Below are records; count the lines that contain "xcount" and state only that count.

● ● ● ● ● ● ●

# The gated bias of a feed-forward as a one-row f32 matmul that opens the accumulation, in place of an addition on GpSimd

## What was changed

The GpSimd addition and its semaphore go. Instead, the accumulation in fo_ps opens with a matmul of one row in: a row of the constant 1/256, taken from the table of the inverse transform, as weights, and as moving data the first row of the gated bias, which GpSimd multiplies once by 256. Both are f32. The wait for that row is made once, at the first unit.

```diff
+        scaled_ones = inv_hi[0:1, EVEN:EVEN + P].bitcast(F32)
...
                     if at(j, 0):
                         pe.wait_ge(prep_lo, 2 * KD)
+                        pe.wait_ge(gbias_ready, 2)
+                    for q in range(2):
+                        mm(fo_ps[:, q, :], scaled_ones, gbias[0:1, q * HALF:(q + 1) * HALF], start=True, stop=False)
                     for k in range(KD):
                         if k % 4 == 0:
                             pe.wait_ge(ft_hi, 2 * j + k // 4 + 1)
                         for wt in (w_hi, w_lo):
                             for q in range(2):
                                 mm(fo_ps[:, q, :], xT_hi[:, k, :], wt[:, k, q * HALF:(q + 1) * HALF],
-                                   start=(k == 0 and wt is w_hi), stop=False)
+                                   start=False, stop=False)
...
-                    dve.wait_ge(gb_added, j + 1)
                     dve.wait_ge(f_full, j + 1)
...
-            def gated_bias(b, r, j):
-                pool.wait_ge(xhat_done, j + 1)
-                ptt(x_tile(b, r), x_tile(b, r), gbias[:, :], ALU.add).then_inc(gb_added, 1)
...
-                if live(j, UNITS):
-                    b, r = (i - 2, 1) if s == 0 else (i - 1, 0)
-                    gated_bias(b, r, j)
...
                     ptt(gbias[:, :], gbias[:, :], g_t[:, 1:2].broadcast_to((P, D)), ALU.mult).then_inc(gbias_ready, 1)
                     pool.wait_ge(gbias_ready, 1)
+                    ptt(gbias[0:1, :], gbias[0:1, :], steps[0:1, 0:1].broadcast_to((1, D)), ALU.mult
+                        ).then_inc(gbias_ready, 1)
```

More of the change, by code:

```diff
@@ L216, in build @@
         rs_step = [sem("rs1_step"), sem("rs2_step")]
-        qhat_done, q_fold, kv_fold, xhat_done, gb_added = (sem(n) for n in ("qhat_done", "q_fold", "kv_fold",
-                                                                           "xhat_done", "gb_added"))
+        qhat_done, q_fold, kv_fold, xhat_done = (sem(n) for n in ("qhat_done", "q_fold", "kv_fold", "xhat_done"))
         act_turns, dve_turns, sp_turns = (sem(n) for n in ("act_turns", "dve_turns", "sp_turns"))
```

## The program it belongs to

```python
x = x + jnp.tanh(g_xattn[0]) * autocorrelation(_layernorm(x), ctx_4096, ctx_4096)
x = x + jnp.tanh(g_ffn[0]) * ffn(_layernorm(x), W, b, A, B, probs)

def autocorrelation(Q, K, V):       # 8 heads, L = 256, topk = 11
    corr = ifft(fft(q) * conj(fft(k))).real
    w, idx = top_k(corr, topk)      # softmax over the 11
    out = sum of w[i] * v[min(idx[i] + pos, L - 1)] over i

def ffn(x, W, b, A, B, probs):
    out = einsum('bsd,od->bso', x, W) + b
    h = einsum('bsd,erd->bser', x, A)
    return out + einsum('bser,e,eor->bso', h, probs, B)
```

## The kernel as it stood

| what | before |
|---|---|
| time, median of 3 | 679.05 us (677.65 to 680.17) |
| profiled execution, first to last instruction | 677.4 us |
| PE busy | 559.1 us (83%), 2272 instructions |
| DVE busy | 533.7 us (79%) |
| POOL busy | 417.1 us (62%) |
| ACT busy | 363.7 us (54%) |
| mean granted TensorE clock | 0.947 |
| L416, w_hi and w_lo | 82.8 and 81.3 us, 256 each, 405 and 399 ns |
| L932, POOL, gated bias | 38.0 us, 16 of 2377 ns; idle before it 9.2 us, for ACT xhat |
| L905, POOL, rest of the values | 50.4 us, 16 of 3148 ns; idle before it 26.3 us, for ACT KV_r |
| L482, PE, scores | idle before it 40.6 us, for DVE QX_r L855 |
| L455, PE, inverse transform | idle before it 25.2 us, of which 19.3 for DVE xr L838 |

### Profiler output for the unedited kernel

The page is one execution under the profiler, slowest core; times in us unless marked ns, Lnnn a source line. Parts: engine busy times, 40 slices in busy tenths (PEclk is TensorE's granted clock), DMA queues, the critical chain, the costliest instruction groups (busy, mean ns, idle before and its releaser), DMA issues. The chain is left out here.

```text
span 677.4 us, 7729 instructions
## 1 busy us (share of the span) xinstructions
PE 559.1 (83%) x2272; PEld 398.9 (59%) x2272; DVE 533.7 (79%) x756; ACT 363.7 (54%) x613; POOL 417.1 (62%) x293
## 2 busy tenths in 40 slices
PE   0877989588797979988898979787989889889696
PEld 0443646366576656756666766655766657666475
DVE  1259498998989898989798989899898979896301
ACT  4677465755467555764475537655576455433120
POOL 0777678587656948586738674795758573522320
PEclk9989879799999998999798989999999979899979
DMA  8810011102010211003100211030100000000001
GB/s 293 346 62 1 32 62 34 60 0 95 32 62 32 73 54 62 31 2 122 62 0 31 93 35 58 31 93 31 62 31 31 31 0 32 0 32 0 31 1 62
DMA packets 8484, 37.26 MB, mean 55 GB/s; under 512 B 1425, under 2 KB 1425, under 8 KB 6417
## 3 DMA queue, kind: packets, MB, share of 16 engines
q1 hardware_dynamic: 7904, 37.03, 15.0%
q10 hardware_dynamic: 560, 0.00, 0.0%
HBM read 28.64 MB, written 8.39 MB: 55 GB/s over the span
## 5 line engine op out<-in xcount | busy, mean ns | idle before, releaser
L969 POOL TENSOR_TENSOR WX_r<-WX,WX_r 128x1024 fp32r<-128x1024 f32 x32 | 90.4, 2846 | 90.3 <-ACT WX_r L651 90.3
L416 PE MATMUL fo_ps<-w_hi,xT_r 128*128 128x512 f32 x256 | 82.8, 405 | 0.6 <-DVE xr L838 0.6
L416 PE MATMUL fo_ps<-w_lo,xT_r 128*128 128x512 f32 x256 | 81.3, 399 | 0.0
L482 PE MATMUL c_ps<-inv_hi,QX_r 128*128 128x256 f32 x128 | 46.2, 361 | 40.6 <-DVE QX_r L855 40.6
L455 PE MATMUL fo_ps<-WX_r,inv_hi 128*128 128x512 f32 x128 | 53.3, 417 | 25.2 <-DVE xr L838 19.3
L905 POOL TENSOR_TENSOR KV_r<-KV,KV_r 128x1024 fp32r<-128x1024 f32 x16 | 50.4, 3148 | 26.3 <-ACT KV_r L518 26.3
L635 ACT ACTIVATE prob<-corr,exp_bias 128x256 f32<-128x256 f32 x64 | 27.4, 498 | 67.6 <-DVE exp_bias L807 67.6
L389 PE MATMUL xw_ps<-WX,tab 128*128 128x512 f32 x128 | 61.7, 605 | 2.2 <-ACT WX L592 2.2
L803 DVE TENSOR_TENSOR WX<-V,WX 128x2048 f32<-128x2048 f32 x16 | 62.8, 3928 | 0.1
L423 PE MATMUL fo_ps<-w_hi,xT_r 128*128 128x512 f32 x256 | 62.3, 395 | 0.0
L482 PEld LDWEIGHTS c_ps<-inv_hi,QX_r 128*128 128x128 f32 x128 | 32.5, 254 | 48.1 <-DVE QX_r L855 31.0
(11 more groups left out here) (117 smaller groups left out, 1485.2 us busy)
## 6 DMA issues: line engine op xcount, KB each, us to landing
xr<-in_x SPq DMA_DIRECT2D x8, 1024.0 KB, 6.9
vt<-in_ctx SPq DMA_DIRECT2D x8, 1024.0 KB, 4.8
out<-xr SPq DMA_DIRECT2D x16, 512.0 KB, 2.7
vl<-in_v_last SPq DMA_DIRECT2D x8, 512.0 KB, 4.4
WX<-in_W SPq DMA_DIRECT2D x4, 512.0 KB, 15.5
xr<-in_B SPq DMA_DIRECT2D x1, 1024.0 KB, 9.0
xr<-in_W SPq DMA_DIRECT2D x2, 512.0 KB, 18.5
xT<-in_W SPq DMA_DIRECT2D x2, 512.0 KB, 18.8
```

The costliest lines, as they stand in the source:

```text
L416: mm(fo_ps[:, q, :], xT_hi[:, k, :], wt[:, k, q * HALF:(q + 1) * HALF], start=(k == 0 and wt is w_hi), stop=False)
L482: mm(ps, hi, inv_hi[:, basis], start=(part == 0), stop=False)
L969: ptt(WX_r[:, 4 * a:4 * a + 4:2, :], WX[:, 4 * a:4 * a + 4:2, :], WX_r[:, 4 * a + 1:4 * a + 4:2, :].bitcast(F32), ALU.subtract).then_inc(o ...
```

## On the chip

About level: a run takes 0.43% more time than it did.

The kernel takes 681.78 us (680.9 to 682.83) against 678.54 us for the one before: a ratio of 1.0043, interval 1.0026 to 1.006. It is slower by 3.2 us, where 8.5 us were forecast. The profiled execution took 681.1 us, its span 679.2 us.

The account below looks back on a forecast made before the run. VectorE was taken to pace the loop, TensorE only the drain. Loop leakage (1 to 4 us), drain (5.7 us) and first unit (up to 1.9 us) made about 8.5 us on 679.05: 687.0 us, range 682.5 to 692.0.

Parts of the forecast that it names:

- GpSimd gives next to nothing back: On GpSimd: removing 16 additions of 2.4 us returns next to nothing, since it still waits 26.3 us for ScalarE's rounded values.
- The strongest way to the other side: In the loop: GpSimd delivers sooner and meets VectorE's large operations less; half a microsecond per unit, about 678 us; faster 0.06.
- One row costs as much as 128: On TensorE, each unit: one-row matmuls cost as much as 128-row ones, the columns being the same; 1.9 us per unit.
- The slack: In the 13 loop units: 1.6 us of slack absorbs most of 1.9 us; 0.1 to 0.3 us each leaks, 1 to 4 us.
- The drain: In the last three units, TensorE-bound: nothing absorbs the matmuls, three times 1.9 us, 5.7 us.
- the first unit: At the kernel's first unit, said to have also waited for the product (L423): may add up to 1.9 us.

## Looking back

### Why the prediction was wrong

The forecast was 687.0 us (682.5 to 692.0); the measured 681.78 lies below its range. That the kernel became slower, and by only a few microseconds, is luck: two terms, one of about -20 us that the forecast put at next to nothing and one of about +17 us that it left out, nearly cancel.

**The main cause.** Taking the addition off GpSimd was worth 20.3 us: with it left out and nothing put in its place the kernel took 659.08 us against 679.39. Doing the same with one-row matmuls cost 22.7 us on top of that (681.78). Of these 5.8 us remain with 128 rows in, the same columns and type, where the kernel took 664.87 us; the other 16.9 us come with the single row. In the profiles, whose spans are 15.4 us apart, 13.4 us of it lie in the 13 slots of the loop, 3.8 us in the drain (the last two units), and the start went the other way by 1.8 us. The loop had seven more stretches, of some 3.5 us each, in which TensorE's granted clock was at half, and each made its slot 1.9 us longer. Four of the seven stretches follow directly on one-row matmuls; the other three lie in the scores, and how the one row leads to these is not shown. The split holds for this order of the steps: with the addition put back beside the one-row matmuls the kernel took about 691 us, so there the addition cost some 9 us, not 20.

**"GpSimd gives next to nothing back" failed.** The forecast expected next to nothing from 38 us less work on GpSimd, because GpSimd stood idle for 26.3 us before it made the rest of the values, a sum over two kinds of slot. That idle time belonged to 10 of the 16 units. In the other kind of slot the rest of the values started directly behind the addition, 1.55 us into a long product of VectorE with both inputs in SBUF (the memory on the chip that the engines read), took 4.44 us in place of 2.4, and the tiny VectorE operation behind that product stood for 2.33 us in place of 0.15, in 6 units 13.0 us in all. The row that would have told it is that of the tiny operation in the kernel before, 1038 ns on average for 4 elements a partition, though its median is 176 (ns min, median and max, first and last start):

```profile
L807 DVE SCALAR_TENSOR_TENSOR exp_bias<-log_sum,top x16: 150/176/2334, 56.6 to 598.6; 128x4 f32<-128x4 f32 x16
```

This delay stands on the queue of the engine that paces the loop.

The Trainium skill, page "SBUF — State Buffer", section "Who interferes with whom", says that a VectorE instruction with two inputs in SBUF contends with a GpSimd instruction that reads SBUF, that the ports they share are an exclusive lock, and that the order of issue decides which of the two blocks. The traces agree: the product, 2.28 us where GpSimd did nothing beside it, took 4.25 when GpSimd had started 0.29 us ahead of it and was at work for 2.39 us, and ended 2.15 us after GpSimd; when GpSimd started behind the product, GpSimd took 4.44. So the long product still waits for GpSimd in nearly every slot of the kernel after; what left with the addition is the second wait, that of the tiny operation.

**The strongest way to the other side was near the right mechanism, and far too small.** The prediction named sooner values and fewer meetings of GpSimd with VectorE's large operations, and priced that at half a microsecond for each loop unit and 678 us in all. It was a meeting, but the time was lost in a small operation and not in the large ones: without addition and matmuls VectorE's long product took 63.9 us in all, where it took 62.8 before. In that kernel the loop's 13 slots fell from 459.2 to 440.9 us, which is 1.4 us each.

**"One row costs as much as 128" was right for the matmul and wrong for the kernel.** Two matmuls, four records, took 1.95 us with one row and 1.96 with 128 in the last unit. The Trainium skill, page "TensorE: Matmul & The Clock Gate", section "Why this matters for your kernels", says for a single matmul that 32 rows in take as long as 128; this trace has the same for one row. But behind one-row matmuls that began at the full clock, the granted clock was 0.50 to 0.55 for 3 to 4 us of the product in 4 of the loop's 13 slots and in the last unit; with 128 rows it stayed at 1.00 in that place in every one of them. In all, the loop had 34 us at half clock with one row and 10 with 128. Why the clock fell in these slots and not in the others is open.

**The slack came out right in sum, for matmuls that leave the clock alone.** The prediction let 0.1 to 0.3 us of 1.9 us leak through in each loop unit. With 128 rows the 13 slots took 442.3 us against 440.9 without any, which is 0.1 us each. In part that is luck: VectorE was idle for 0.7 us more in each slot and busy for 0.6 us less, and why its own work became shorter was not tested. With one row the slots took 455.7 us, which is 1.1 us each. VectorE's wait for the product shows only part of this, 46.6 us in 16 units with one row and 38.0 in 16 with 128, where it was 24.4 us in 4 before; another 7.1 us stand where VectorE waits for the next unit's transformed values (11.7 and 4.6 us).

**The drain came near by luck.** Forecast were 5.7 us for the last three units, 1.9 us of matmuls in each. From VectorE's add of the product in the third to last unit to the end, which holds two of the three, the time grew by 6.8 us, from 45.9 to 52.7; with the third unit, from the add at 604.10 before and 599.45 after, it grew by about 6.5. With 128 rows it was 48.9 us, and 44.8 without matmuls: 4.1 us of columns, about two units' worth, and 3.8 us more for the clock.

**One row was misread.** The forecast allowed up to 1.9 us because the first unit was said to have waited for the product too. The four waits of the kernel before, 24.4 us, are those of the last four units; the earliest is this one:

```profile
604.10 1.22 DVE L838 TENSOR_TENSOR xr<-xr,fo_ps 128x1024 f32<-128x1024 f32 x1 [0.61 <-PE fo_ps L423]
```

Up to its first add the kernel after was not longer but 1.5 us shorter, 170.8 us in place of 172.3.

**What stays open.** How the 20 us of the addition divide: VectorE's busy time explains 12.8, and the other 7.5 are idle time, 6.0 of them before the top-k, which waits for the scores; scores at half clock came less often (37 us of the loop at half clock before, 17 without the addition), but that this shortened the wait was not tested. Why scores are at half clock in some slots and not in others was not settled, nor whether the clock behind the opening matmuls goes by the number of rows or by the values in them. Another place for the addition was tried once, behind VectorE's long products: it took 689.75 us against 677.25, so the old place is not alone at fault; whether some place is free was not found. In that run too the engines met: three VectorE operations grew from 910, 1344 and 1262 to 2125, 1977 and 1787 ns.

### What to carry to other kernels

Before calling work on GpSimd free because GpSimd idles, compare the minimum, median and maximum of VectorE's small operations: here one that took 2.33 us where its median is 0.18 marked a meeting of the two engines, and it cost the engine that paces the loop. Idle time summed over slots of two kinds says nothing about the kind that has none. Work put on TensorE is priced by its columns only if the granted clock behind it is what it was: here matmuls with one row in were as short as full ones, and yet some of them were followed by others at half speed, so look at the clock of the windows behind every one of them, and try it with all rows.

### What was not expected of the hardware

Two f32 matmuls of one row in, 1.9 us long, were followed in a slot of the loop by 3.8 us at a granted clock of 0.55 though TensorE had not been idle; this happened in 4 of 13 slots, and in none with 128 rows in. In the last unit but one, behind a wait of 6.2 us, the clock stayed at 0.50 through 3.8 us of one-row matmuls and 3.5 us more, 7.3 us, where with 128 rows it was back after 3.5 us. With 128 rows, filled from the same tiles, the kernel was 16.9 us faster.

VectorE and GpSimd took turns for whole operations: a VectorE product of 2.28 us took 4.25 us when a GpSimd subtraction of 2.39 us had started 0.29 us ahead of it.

● ● ● ● ● ● ●

Task answer — 2